Charles Sands
- Full name: Charles Edward Sands
- Country (sports): United States
- Born: December 22, 1865 New York, U.S.
- Died: August 9, 1945 (aged 79) Brookville, New York, U.S.
- Height: 181 cm (5 ft 11 in)
- Turned pro: 1886 (amateur tour)
- Retired: 1911

Singles

Grand Slam singles results
- US Open: QF (1894)

Other tournaments
- Olympic Games: 1R (1900)

Doubles

Other doubles tournaments
- Olympic Games: QF (1900)

Mixed doubles

Other mixed doubles tournaments
- Olympic Games: 1R (1900)

Medal record
Men's golf
Representing United States
Olympic Games
| Gold medal – first place | 1900 Paris | Individual |

= Charles Sands =

American golfer, tennis, and real tennis player

Charles Edward Sands (December 22, 1865 - August 9, 1945) was an American golfer, tennis and real tennis player who competed in the 1900 Summer Olympics and in the 1908 Summer Olympics.

== Education ==
Sands was educated at Columbia College, where he played tennis and golf, and graduated in 1887. He was posthumously inducted into the Athletics Hall of Fame in 2018.

==Sports career==
In 1900, he won the gold medal in the men's individual golf competition.

Sands also participated as a lawn tennis player in July 1890 when he won the Northwestern Championships played at the Hotel St. Louis, Minnetonka, Minnesota. In 1891 he won the Middle States Championships held in Hoboken against Howard Taylor.

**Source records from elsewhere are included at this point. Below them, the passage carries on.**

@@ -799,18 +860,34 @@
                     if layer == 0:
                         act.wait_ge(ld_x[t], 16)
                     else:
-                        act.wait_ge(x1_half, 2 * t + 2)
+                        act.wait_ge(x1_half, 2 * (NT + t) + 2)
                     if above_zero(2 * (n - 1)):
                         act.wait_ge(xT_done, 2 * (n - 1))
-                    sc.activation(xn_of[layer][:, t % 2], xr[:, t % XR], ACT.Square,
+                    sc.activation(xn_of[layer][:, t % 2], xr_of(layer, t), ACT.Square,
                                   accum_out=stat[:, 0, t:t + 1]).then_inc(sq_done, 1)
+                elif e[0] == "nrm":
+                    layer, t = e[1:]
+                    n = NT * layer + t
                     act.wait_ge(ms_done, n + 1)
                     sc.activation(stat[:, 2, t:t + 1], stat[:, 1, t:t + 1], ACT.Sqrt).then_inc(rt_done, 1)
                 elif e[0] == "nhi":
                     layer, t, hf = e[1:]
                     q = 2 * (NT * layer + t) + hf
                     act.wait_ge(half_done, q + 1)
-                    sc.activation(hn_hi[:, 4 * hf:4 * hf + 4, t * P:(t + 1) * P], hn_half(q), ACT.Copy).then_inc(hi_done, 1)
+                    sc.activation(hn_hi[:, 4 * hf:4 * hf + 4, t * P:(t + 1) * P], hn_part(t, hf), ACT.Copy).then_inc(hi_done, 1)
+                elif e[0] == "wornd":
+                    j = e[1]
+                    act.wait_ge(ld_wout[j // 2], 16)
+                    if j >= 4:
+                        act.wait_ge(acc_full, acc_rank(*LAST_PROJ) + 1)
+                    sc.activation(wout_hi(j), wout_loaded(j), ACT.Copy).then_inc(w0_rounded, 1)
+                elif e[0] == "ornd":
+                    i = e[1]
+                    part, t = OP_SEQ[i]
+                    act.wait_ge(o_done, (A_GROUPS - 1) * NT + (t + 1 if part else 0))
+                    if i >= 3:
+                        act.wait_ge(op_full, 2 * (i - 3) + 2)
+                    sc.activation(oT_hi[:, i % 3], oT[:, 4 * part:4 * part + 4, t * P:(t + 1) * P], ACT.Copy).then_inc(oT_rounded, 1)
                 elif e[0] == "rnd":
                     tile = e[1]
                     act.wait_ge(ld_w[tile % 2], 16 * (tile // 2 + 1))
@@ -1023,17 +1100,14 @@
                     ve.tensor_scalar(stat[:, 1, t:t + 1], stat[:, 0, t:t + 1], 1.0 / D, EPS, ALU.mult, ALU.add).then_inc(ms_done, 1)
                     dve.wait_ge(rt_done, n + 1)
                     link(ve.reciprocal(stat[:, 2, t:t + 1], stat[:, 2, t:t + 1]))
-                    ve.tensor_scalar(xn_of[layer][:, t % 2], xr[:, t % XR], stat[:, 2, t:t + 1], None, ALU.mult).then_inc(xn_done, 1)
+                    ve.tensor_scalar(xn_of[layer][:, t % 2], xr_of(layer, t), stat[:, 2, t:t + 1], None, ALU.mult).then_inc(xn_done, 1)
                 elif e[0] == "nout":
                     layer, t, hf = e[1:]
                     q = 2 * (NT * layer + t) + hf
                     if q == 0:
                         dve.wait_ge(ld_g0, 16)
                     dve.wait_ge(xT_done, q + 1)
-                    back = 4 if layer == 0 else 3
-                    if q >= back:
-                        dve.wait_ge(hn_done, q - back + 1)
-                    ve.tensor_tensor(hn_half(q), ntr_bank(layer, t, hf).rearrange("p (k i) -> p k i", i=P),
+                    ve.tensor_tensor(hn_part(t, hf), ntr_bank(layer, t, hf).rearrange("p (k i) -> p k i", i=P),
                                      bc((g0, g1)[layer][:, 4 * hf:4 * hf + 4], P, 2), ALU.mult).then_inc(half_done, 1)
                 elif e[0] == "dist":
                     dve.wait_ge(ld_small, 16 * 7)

At the 1900 Olympics, in the singles tournament he was eliminated in the first round. Sands and his British partner Archibald Warden were also eliminated in the first round of the doubles event. Also the mixed doubles competition ended for him and his partner Georgina Jones after the first round.

Eight years later Sands was again eliminated in the first round, this time from the real tennis tournament.